MAO XUHUI sitting in front of his paintings at his studio in Songshuying, China, in 1993. All images courtesy the artist.
INTERVIEW BY ANDREW COHEN(ArtAsiaPacific) FROM MAR/APR 2011
Via: ArtAsiaPacific
Mao Xuhui, the idealistic leader of the mid-1980s Southwest Art Group, which included Zhang Xiaogang and Pan Dehai, has never strayed far from Kunming and Gui Mountain in Yunnan province, the wellspring of his creativity. ArtAsiaPacific contributor Andrew Cohen spoke with the artist about his life and work in a series of conversations that took place in Mao’s studio in Kunming’s Chuang Ku (“creative loft”) quarter and also over dinner at the Yuan Sheng Studio’s café, which is run by Mao’s wife, Liu Xiaojin.
How do you choose the subjects for your paintings?
I paint primarily from my daily life—my feelings are my source of creativity. Painting from emotions and sentiment as opposed to concepts is something that is particularly applicable to painters and artists from the southwestern region, including Yunnan and Sichuan provinces.
Over your career your style has moved from the tormented brushstrokes in your earlier paintings to the thinner layers and more serene renderings in your later canvases. What is the correlation between this stylistic change and your personal emotions?
I think of myself as a fragmented person with many styles. As a younger man I was more extroverted, but recently I’ve became more introverted. Also, from 1982 to 1993 I drank a lot. I had health problems, so I stopped. As my lifestyle changed, my painting style changed as well. This is the price we all paid for the dynamic and passionate 1980s. [He smiles as he pours a round of Pu-erh tea.] If we had met in the 1980s, I would definitely have offered you alcohol instead of tea!
What were you like in the dynamic and passionate 1980s?
I had long hair, wore jeans, drank a lot and was a rebellious youth who debated philosophical issues. I read a lot of Western philosophy and literature because it was a period when China was opening up, making a lot of translations available. I read various Hermann Hesse novels, Proust, Kafka and Hemingway’s The Sun Also Rises (1926)—books about existentialism, the search for the self. I was listening to a lot of Stravinsky. We couldn’t access most rock. We got a lot of folk music, like the Carpenters. And for some reason we got to listen to Pink Floyd—my favorite album of theirs was The Wall (1979).

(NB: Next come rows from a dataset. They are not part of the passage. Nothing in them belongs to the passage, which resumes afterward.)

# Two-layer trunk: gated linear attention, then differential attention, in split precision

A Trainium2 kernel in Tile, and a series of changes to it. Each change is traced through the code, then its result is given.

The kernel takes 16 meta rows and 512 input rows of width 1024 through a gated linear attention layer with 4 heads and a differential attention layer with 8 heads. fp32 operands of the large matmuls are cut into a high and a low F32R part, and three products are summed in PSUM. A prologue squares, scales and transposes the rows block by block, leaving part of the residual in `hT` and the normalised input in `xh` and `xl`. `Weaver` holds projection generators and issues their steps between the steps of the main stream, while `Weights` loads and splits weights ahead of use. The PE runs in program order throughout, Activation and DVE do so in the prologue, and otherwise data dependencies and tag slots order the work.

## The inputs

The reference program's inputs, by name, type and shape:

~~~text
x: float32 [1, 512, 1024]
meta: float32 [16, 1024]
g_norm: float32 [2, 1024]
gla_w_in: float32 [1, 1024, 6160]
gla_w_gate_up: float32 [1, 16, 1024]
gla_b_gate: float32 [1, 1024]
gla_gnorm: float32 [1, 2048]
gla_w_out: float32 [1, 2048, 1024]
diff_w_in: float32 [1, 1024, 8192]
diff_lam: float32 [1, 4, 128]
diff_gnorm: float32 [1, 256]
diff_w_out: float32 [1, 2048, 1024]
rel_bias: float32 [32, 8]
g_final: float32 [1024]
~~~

Zhang Xiaogang and I often hung out listening to the same music. We first met in 1976 [at the end of the Cultural Revolution of 1966–76], when I was “sent down” to do labor in the countryside. Zhang had also been sent down to the same village. We clicked intellectually.
What art were you exposed to in the 1980s?
In 1982 a German Expressionist exhibit was held at the Cultural Palace of Nationalities in Beijing. My classmates and I took a train to Beijing for three days and three nights. We were such eager students that we noted down the colors of each painting in the margins of the black-and-white catalog.
I consider myself a student of German Expressionism. That exhibition liberated me. In the academy we were always taught to paint technically, and in particular styles. When I saw the garish use of thick paint and heavy shapes in that work, I realized that I could paint how I felt. In 1983 there was also an Edvard Munch exhibition that came to Kunming—this also had a big effect on me.